Yeditepe Üniversitesi Hoş Sanatlar Fakültesi öğrencileri ve mezunlarının grafik dizayndan gastronomiye birçok alanda ürettikleri eserler, Suna ve İnan Kıraç Vakfı Pera Müzesi‘nde ‘Yüzleşme’ isimli stant ile sanatseverlerle buluştu. Açılışı gerçekleşen stantta,
Suna ve İnan Kıraç Vakfı Pera Müzesi, Yeditepe Üniversitesi Hoş Sanatlar Fakültesi öğrenci ve mezunlarının üretimlerinden oluşan ‘Yüzleşme’ isimli sergiyi sanatseverlerle buluşturdu.

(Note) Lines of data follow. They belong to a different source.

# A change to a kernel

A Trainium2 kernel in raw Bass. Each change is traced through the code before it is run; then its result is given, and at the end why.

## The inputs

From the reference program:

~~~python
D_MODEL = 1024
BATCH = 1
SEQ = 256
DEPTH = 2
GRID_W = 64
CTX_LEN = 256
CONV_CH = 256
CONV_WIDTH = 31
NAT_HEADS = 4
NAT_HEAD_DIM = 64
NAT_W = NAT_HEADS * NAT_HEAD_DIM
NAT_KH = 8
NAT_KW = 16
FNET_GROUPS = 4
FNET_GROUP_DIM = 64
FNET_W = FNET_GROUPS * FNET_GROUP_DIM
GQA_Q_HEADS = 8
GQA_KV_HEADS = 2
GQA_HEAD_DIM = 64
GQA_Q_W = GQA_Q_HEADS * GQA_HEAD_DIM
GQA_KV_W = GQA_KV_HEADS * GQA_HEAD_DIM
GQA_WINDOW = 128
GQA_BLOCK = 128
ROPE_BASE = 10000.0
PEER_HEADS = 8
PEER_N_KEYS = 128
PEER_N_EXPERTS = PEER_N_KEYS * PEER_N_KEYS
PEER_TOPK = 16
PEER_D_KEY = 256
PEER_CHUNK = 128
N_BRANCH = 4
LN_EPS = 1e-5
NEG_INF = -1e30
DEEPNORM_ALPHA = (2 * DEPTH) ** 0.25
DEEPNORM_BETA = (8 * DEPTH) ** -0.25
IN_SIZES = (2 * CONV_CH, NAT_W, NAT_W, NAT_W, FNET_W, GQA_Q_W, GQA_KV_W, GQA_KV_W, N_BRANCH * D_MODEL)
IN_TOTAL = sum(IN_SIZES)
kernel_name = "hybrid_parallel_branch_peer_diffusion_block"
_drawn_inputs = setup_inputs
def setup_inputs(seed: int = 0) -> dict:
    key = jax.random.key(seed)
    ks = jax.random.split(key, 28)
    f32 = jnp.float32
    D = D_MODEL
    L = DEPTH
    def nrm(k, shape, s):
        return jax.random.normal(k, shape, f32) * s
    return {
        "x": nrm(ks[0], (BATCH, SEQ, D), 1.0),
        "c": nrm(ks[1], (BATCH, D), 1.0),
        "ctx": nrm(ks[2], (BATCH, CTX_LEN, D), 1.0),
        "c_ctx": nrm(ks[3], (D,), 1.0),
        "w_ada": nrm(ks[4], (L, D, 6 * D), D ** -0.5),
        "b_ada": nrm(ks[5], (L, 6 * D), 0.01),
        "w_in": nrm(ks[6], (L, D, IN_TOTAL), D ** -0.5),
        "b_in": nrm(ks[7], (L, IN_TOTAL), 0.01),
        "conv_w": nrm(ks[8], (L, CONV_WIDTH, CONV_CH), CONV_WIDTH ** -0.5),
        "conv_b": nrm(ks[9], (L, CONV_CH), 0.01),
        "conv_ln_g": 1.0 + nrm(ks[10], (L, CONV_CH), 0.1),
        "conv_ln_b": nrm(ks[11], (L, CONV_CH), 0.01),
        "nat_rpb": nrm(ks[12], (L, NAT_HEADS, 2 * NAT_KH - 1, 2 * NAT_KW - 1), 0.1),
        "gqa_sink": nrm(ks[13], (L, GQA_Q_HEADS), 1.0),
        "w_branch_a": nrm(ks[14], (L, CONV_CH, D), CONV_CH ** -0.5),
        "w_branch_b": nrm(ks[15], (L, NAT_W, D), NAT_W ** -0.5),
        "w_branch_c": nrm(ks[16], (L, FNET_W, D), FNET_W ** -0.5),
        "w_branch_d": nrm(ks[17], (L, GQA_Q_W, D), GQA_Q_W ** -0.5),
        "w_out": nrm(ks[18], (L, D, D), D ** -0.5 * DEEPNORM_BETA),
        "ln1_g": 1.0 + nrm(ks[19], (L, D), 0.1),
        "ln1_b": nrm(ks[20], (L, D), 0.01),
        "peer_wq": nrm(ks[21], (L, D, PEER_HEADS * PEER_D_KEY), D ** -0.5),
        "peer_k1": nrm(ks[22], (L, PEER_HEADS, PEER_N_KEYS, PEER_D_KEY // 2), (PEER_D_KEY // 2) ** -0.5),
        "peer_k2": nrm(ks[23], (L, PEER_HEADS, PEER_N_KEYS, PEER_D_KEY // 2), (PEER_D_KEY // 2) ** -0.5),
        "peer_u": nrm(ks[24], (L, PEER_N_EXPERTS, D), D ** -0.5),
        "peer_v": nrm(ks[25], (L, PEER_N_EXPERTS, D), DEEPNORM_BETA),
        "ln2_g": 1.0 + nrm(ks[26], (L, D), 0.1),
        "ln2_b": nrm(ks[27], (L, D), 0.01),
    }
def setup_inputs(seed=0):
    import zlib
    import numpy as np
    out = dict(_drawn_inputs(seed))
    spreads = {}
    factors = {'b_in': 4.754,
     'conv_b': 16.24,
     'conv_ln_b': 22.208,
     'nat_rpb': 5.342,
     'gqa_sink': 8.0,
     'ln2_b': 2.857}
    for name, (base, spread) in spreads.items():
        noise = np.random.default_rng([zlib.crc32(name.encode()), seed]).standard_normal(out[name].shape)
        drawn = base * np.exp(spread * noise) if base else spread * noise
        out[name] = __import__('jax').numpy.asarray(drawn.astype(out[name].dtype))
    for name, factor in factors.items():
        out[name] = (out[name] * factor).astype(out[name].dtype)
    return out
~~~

Bugünün hoş sanatlar, grafik tasarım, tiyatro, gastronomi, mutfak sanatları, sanat ve kültür idaresi alanlarının etkileyici dünyasını keşfetme talihi veren stant, doğa-kent ve birey-toplum ortasındaki bağları eleştirel bir bakışla ele alıyor.
Standın açılışında Yeditepe Üniversitesi Hoş Sanatlar Fakültesi Dekanı Gülveli Kaya, küratör Marcus Graf ve Suna ve İnan Kıraç Vakfı Kültür ve Sanat İşletmesi Genel Müdürü M. Özalp Birol konuşmalarını gerçekleştirdi.
İNSANLARI KENDİLERİYLE YÜZLEŞMEYE DAVET EDİYORUZ
‘Yüzleşme’nin fakültenin 25 yıllık bir özeti olduğunu aktaran Gülveli Kaya, yalnızca mezun öğrencilerin değil, fakültenin bugünkü vizyonu, sanata yaklaşımı ve yorumunun da bir göstergesi olduğunu söyledi. Öğrencilerin yapıtlarını bir ortada görme fırsatı yakaladıklarının da altını çizen Kaya, “Bu stant, çok disiplinli bir stant. Yalnızca plastik sanatlar ya da tasarım alanından eserler barındırmıyor; tiyatro, gastronomi, moda ve dokumacılık tasarımı, fotoğraf kısmından de çalışmalar var. Yapılan işler, tek başına izlendiğinden bir sanat yapıtı üzere değerlendirilemeyebilir tahminen ancak öteki işlerle ve stant ortamında yan yana geldiğinde sanatın bir modülü oluyor ve kendisine yeni bir temsil kabiliyeti kazandırıyor. Bu bizim için çok değerli. Aslında burada bir bakış açısı yaratmaya çalışıyoruz ve ortak paydamız sanat. Disiplinleri birbiriyle eriterek standın tümünün bir mana tabir etmesi üzerine duruldu. Hasebiyle isminin de yüzleşme olması manalı. Yüzleşme, insani bir his ve genel bir kavram. Birebir vakitte insanı güzele götüren bir kavram. Bu stantta kurucu bir fakülte olarak hem kendi geçmişimizle yüzleşiyoruz hem de insanları kendileriyle ve her şeyle yüzleşmeye davet ediyoruz” diye konuştu.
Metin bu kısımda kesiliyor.